SophiaConf2010 Présentation des Retours d'expériences de la Conférence du 08 ...
xml sitemap format guide
1. xml sitemap
Initially, we prepare to use the URL information webmasters provide to further boost the
coverage and freshness of our index. In excess of time that will direct to our performing an
even better work of providing more lookup final results from much more web sites.
This project does not just pertain to Google, both: we're releasing it underneath the
Attribution/Share Alike Creative Commons license so that other lookup engines can do a
greater occupation as well. Eventually we hope this will be supported natively in webservers
(e.g. Apache, Lotus Notes, IIS). But to get you started out, we provide Sitemap Generator, an
open source customer in Python to compute sitemaps for a couple of widespread use
instances. Give it a whirl and give us your opinions."

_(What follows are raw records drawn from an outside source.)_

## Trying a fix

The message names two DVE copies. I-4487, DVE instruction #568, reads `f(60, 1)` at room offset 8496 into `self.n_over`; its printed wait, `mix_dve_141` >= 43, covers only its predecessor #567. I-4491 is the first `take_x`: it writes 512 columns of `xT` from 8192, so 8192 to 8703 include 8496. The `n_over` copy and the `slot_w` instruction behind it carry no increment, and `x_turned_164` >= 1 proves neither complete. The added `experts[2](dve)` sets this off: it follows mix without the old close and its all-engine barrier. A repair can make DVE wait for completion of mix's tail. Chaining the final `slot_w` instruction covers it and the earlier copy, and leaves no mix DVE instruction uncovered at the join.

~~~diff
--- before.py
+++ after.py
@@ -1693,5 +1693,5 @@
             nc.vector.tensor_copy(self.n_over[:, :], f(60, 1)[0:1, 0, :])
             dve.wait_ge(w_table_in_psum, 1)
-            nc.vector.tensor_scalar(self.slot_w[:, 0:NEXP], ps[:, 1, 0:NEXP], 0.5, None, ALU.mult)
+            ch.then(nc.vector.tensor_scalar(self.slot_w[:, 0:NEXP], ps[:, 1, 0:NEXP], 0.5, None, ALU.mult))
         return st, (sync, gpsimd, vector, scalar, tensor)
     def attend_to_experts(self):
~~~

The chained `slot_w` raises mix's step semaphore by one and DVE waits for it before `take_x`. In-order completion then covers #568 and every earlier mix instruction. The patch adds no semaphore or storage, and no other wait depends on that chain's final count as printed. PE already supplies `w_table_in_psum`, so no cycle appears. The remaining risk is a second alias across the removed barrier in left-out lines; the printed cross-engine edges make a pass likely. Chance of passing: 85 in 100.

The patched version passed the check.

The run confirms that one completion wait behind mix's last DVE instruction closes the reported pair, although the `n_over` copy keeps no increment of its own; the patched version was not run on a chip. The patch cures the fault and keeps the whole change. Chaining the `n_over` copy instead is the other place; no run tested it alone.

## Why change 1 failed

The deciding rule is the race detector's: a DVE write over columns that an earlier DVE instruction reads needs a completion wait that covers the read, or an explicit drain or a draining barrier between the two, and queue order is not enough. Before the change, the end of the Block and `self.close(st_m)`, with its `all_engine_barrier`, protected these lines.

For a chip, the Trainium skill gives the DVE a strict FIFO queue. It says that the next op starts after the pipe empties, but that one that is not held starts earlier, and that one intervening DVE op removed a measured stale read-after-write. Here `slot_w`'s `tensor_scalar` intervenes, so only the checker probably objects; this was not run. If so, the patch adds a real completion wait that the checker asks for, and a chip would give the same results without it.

two. Google, MSN and Yahoo declared joint support for the Sitemaps protocol in November
2006. The schema version was altered to "Sitemap .90", but no other alterations ended up
made.
3. In April 2007, Ask and IBM declared support for Sitemaps. Also, Google, Yahoo, MS
introduced vehicle-discovery for sitemaps through robots.txt.
XML Sitemap Format
The sitemap protocol is composed of XML tags. All information values in a sitemap need to
be entity escaped (explained under). The file alone should be UTF-8 encoded. The sitemap
should:
one. Begin with tag and end with tag.
two. Specify the namespace inside of the tag.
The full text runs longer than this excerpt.